An Taisce award for Mayo News columnist

MAYO NEWS columnist Liamy MacNally was the recipient of An Taisce Environmental Award at a ceremony in Dublin recently. The award was for a series of articles in The Mayo News and broadcasts on the Corrib Gas project. The award citation read: "For the consistent and balanced media coverage of the Mayo Corrib Gas issue." Liamy reported on the oral hearing into the planning application by Corrib promoters Shell/Enterprise Energy Ireland which was hosted by An Bord Pleanála in Ballina last year. He also wrote about the decision by An Bord Pleanála in April to refuse planning permission for the terminal. This is the first year of the An Taisce Environmental Awards

The An Taisce award is a nice feather in Liamy’s cap. He and Duncan Stewart were the only two media awards. Liamy McNally has a few ‘I told you so’ claims building up. The Pollatomish disaster for one – An Bord Pleanála refused permission for the Gas Terminal on the basis of problems with storing large volumes of peat and the danger of slippages in wet weather. Now he can say ‘I told you so’. He also argued passionately against the Iraqi war in the Mayo News. So another ‘I told you so’ this week is the report on the $300M US search for WMD after the bombing stopped. Effectively this found that the UN weapons inspectors had done a very effective job in decommissioning Iraq’s WMD prior to the invasion of Iraq by US and British troops.

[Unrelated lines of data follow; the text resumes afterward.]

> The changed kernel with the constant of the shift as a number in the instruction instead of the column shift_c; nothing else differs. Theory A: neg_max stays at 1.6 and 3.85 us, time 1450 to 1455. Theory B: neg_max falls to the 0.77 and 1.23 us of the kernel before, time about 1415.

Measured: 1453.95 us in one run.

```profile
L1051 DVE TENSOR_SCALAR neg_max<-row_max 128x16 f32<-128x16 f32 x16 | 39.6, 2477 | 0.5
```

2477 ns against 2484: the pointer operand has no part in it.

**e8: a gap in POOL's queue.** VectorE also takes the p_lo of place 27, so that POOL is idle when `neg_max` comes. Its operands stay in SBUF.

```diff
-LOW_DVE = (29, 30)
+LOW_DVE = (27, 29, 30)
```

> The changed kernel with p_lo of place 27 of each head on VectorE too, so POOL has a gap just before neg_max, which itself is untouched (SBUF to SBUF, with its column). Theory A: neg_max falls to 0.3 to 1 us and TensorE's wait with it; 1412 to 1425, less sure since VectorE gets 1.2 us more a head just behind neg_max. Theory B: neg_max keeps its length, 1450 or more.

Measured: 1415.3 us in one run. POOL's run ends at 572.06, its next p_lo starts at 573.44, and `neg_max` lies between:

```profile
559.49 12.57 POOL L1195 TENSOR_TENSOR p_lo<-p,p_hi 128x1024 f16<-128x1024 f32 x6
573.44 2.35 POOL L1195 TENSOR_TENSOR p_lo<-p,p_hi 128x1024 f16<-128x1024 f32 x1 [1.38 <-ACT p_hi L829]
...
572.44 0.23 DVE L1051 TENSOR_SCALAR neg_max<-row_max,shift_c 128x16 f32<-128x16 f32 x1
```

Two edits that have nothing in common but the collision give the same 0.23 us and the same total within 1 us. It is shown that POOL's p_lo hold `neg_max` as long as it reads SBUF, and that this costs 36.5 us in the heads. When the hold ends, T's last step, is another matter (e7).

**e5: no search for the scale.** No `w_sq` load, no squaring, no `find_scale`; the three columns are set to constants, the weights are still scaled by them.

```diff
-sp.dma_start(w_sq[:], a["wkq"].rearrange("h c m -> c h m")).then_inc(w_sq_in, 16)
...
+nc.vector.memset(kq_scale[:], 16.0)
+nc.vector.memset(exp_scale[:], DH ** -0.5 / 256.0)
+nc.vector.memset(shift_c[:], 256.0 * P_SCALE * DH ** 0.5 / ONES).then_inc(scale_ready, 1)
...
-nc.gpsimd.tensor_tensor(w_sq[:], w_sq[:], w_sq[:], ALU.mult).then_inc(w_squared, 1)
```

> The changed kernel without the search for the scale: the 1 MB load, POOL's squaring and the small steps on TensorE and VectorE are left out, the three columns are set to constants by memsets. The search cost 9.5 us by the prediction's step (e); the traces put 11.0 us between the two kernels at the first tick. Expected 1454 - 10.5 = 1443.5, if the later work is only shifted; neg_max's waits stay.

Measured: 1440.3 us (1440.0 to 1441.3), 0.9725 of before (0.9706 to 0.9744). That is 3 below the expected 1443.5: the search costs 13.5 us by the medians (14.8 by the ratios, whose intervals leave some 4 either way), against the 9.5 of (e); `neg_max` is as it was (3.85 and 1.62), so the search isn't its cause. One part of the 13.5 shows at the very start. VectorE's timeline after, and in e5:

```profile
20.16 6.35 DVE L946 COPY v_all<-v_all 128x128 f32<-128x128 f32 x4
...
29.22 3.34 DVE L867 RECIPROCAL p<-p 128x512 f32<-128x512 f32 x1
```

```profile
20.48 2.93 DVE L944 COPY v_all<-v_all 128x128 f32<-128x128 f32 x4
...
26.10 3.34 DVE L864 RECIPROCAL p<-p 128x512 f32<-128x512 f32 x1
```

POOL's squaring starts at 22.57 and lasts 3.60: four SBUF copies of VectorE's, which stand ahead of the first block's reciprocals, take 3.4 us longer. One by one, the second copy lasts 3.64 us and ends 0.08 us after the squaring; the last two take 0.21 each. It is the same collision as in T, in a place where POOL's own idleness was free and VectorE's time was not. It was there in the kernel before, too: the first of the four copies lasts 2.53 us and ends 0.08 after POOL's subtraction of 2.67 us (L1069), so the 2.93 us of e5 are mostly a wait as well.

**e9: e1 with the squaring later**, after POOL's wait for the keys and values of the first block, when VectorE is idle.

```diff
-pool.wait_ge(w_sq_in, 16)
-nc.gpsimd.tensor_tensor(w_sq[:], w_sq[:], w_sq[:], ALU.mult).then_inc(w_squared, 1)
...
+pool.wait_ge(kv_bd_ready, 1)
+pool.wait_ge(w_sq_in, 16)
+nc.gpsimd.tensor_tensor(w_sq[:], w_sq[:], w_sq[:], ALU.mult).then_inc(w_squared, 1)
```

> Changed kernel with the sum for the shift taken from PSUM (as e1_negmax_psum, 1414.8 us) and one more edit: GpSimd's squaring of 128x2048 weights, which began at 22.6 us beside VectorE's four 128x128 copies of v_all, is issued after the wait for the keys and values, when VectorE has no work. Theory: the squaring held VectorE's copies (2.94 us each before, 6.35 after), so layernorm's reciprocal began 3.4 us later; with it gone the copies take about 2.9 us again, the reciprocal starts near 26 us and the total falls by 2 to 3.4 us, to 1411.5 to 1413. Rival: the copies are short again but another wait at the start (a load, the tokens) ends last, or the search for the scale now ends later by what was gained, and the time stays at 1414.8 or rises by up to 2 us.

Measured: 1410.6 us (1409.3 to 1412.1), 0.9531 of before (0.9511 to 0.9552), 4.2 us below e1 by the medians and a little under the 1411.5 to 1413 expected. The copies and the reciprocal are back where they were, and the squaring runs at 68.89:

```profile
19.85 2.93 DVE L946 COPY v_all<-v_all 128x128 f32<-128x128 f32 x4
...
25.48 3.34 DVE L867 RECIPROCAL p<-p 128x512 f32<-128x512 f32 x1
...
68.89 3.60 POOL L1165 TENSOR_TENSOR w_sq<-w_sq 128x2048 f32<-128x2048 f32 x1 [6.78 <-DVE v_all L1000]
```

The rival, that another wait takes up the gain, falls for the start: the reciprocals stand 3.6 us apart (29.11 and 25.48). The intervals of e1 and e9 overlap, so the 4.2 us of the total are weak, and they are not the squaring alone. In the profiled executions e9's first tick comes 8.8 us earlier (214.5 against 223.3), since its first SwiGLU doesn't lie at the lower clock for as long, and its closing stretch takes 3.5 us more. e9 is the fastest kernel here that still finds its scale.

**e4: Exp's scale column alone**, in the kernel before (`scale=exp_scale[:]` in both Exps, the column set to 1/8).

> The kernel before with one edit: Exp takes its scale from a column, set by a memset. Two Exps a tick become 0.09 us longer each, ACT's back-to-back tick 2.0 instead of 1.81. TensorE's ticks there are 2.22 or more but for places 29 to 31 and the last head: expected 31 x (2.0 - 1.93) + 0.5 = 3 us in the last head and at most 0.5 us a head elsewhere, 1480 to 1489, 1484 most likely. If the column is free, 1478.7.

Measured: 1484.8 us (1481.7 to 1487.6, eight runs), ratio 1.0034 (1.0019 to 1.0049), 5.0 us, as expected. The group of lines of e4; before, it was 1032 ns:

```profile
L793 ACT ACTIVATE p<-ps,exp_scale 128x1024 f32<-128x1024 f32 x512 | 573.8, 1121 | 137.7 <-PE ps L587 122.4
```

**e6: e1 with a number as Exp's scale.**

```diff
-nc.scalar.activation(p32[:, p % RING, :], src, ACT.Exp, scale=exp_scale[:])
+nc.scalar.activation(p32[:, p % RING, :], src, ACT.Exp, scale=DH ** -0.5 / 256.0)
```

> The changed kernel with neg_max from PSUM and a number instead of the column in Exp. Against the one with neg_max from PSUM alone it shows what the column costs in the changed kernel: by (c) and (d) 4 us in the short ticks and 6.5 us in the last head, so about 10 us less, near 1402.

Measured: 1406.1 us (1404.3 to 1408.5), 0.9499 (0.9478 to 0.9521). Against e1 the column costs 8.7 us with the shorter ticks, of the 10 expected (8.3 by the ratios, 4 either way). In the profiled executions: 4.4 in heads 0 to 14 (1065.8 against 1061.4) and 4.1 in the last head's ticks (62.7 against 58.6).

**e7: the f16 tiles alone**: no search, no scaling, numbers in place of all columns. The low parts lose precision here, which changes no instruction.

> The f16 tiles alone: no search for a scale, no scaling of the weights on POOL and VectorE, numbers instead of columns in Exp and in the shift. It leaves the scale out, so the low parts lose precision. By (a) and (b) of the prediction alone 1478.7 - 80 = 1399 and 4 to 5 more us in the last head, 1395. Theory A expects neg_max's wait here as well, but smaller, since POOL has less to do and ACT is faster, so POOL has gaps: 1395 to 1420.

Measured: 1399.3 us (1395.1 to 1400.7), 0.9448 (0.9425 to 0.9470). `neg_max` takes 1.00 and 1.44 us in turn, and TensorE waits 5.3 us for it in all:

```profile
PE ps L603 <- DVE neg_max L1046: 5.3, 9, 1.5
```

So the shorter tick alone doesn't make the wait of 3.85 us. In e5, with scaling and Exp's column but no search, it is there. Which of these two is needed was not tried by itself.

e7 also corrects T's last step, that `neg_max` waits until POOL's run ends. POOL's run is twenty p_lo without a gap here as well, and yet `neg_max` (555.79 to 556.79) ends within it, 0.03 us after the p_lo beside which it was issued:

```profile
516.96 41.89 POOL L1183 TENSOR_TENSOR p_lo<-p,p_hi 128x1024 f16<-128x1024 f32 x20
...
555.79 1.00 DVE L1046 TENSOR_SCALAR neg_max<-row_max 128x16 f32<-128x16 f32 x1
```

Fisheries Board to go to the E.U. if action not taken on fish farms

THE fallout from the recent Prime Time programme on the fish farming industry continued this week with the announcement from the Central and Regional Fisheries Boards that if action was not taken on the poor quality of salmon farm management, they were prepared to go to the European Union and request that the EU declare sea trout in the affected areas an endangered species. Meetings were held by a number of bodies last week in response to the Prime Time programme which highlighted the problem of sea lice in fish farms and the impact it was having on wild fish stocks, as well as incidences of illegal dumping of dead fish. At a meeting of the Central and Regional Fisheries Boards last week, it was decided that the Boards would "strongly advise" the Minister for the Marine, Mr. Dermot Ahern, to take immediate positive action to ensure that "poor husbandry practices" in the fish farming industry were stopped. Indeed, criticism has been levelled at the dual role held by the Department of the Marine in promoting the aquaculture industry and simultaneously acting as an environmental watchdog. The Green Party has questioned this clear conflict of interest.

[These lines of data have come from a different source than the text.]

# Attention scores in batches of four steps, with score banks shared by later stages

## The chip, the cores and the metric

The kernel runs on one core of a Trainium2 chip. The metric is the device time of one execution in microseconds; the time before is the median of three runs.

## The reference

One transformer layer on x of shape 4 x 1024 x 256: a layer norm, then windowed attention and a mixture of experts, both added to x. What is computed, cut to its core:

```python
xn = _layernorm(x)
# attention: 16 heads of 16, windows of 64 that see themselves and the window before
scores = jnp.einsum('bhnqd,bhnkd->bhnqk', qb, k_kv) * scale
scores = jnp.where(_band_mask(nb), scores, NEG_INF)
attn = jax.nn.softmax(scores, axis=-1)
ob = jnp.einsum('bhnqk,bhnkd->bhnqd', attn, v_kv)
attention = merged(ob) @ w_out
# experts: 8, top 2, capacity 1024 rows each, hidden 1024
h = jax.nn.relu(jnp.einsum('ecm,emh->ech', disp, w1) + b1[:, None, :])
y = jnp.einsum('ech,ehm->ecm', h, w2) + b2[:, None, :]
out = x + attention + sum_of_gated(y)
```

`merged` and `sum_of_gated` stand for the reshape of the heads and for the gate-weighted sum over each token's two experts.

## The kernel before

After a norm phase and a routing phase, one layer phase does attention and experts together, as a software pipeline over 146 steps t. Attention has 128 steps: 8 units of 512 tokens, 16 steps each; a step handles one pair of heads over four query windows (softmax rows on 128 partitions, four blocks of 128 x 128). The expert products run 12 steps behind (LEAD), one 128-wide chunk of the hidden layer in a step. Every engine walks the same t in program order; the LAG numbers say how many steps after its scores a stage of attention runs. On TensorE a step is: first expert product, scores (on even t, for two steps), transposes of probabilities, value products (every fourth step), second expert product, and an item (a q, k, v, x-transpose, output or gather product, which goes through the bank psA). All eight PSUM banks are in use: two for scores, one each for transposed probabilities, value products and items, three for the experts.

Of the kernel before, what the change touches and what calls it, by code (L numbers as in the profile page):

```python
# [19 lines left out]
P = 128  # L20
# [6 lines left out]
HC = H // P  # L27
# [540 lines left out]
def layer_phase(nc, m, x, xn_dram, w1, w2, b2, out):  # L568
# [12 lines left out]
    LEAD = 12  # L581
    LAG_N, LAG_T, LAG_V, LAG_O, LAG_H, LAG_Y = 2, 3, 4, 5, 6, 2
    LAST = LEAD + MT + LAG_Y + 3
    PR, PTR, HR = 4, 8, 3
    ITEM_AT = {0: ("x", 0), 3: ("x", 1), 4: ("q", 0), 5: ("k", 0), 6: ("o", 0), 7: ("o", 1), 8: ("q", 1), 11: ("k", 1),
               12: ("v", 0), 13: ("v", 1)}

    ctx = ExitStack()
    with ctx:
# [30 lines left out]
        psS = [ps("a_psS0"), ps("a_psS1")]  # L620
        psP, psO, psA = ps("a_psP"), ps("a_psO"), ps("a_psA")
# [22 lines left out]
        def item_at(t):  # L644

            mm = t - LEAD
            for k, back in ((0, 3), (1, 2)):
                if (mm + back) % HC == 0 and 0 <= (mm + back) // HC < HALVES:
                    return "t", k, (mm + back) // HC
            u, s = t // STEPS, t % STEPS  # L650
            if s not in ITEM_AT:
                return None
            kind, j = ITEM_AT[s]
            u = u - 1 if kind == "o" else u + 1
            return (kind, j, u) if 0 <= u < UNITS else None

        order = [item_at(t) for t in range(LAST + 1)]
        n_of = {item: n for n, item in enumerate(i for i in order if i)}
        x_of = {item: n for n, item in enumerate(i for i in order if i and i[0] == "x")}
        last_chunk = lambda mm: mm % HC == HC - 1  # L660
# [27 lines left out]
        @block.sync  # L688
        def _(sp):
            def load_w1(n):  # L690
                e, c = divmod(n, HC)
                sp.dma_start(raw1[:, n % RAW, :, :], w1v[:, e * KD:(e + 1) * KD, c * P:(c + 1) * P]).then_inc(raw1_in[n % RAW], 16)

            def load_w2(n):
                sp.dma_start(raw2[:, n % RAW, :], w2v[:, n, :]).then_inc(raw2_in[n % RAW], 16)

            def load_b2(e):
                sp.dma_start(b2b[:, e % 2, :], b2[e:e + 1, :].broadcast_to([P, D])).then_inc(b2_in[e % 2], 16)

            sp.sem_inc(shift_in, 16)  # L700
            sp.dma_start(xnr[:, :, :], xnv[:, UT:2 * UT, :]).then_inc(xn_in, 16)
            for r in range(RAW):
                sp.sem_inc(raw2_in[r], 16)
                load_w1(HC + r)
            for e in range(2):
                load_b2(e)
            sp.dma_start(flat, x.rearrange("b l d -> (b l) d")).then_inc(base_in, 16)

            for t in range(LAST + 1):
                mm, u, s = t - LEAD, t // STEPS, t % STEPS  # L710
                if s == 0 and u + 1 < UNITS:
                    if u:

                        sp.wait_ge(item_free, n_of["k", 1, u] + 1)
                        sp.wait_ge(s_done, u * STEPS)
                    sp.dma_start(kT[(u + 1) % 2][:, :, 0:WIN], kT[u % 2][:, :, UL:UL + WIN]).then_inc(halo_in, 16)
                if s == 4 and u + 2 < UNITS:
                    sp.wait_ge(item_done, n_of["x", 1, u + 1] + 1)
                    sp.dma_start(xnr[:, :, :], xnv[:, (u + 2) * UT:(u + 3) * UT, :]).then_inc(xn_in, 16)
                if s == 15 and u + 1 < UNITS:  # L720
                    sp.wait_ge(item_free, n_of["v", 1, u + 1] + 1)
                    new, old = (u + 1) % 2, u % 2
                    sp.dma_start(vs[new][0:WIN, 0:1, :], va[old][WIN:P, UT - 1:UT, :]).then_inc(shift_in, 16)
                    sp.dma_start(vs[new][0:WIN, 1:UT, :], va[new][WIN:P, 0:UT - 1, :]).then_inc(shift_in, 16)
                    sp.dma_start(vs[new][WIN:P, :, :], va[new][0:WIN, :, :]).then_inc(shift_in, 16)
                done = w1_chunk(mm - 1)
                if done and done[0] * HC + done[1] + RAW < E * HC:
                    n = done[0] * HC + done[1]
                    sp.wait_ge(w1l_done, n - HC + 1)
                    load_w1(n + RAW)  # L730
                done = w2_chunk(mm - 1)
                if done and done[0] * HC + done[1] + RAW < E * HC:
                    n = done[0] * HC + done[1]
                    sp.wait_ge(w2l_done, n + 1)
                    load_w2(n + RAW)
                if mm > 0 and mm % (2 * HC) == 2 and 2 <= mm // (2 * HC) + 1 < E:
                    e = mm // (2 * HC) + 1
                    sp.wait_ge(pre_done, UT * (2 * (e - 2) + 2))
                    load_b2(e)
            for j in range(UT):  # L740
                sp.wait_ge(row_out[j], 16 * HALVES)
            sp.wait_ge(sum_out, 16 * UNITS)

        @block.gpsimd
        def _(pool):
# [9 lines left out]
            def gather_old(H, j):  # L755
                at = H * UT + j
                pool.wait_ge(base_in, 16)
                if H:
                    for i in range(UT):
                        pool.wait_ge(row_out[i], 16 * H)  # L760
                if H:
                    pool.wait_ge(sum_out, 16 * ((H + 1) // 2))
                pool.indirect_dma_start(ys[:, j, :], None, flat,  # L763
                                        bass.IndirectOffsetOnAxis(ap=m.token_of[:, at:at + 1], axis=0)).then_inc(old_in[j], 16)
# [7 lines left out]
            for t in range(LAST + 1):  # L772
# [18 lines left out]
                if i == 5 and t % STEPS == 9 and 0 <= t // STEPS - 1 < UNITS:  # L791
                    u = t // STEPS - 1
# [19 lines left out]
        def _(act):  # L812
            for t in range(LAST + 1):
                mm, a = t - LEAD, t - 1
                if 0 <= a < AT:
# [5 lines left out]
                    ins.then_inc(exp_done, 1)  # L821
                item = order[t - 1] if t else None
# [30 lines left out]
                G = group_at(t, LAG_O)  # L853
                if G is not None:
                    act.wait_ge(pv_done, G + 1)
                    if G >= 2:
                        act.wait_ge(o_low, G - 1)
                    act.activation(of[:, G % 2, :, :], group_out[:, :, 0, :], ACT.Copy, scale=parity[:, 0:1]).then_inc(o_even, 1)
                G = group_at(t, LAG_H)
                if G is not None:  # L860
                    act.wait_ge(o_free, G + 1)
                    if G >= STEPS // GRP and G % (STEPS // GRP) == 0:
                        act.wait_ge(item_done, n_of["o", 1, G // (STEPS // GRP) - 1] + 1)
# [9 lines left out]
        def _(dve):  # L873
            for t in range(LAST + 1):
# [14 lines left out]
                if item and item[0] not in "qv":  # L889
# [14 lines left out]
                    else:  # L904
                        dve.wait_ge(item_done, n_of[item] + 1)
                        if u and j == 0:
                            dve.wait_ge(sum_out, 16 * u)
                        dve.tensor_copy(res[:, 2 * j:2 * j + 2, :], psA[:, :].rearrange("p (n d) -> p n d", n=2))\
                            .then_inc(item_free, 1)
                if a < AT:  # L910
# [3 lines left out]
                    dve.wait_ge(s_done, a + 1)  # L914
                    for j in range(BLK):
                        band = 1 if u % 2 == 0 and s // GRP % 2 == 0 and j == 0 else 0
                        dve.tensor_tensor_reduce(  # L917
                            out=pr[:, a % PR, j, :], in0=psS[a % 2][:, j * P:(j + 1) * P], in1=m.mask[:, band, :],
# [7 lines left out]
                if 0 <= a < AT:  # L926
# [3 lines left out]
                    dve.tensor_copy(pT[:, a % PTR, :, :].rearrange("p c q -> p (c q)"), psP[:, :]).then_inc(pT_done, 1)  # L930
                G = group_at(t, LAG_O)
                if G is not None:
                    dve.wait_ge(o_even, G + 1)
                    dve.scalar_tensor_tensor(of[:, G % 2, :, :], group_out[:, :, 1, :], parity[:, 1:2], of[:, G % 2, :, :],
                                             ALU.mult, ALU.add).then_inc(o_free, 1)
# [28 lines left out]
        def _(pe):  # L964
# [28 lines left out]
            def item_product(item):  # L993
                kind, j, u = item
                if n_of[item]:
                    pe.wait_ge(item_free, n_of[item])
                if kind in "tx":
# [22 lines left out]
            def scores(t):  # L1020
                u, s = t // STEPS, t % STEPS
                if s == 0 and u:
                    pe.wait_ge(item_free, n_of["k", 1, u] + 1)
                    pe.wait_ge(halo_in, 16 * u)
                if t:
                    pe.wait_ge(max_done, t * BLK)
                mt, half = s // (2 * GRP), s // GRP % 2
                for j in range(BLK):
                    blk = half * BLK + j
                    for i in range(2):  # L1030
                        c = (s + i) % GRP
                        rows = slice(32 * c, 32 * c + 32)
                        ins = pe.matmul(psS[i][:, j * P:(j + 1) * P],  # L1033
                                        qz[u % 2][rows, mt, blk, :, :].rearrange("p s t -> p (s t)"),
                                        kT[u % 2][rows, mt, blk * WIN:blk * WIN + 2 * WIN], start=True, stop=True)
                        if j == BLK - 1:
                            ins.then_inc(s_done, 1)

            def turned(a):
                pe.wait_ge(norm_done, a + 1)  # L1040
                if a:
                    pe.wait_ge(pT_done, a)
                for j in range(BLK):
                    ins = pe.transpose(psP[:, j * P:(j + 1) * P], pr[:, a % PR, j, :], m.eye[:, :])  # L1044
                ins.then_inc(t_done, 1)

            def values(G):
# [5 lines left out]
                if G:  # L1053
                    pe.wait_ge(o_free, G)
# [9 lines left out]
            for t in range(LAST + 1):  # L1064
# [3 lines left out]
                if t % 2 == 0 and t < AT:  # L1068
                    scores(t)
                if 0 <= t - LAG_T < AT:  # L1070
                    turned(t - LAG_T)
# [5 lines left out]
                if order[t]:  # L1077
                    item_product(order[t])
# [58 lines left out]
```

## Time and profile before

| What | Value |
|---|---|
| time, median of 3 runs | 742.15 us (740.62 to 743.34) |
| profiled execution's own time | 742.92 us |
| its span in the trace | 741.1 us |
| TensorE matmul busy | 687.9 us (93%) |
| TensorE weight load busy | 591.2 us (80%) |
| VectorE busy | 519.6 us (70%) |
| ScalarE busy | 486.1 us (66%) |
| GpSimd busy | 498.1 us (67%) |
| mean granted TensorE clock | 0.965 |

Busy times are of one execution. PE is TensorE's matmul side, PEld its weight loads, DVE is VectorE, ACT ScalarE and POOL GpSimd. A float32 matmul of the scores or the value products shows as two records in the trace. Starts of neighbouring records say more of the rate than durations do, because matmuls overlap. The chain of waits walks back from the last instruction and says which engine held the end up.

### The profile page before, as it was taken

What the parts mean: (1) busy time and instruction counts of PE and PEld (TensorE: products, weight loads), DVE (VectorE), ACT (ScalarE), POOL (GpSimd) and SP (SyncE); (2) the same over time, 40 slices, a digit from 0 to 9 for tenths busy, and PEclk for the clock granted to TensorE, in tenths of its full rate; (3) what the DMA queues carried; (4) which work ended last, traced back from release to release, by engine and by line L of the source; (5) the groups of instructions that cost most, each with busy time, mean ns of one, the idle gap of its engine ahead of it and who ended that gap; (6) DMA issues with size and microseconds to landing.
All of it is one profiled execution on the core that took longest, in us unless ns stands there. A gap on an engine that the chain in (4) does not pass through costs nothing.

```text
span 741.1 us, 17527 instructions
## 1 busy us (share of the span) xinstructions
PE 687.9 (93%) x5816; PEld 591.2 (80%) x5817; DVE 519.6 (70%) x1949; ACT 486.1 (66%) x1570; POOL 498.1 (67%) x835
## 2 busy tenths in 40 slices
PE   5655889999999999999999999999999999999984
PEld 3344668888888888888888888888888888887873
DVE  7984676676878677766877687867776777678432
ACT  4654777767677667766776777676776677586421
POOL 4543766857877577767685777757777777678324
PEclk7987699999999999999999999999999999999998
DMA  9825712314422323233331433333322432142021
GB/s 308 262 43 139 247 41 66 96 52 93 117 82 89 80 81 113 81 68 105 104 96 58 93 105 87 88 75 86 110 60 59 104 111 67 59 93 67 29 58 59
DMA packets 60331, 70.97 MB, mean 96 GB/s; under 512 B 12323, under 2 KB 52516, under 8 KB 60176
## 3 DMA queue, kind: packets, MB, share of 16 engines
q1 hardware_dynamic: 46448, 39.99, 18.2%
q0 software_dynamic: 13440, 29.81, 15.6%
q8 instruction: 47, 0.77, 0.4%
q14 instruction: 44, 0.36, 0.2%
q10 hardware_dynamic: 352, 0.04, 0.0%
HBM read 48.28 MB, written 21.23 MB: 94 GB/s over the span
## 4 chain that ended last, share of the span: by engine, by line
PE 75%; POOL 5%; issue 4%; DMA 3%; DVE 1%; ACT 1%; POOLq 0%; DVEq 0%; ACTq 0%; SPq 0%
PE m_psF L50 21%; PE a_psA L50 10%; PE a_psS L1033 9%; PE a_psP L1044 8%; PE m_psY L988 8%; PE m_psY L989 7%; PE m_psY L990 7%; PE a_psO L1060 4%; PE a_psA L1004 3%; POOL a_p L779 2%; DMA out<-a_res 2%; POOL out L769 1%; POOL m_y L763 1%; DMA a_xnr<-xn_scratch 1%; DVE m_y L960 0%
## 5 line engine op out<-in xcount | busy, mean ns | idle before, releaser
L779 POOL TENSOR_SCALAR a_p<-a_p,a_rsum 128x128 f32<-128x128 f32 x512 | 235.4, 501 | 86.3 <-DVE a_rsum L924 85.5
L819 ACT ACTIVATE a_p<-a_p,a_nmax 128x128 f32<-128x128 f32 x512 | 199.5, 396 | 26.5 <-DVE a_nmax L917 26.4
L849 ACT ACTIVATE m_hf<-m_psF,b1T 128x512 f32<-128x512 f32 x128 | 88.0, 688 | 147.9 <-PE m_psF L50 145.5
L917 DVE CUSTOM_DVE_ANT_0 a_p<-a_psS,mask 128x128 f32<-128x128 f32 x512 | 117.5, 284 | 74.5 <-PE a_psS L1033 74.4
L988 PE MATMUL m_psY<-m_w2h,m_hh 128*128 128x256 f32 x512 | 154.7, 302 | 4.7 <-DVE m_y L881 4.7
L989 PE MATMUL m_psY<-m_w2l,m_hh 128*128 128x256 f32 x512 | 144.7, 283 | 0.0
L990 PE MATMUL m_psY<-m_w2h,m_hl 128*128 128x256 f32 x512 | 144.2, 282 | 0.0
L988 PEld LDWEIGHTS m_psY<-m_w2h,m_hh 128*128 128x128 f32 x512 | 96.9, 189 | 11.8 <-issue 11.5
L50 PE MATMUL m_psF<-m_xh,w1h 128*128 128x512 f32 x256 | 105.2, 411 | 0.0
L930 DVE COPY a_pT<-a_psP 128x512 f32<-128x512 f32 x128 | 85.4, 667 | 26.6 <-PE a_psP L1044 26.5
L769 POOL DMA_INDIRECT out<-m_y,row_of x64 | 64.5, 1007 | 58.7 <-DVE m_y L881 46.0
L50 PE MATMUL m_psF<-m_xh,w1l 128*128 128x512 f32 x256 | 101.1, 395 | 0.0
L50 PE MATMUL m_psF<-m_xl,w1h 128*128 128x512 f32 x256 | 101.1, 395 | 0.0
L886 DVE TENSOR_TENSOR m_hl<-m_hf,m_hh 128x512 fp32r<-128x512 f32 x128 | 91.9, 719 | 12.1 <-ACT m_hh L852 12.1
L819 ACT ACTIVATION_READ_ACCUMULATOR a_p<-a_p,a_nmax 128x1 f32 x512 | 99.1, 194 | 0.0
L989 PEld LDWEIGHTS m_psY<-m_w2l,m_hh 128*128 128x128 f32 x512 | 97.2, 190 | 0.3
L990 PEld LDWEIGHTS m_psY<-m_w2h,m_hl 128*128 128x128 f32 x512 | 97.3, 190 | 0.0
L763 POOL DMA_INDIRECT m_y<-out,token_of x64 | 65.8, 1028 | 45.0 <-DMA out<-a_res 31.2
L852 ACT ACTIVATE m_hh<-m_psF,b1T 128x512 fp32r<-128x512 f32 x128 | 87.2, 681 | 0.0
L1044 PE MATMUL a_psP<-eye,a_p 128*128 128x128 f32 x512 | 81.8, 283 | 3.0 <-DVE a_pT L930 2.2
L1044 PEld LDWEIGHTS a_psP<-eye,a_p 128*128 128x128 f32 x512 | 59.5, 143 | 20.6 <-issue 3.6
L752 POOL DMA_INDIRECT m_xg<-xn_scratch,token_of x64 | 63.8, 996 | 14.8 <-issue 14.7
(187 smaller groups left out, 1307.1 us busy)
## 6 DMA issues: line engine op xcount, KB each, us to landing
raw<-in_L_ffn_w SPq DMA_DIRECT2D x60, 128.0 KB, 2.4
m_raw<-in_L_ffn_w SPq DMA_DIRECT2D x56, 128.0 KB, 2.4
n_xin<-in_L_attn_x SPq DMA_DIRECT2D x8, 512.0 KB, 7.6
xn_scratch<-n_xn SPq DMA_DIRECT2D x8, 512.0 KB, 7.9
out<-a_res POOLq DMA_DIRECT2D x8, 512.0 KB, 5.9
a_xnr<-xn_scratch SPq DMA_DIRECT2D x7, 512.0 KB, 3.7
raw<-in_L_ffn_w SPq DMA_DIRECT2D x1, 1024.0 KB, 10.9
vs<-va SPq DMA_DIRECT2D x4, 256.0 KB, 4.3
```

The Prime Time programme dealt with the deaths of thousands of fish in salmon cages in Donegal Bay this summer not too far from Killybegs. Dredging in the harbour was blamed. I didn’t see the Prime Time programme but I understand that it blew the claims of dredging damage out of the water. Apparently dead fish from previous years had been released directly from the nets where they died and allowed to drop to the bottom of the bay instead of being disposed of properly. So the rotting piles of dead fish beneath the nets at Inver were revealed to be the real cause of the deaths of caged salmon? The fisheries boards and tourists interests of course have suffered over the past 20 years due to the explosion of sea lice populations around salmon cages. The wild sea trout fell foul of these parasites on their way back into the rivers to spawn. Most of the famous sea trout rivers in the West are now defunct as fisheries. The huge mortalities now being experienced in the fish cages by fish farmers themselves are a bridge too far for the fisheries authorities especially when the fish farmers start looking around for someone else to blame for their misfortune. The fish farmers were very quick to blame anyone and everyone else for the disastrous decline of sea trout when it was as obvious as the nose on your face that they’re lack of control of sea lice around the sea cages were to blame for this ecological disaster.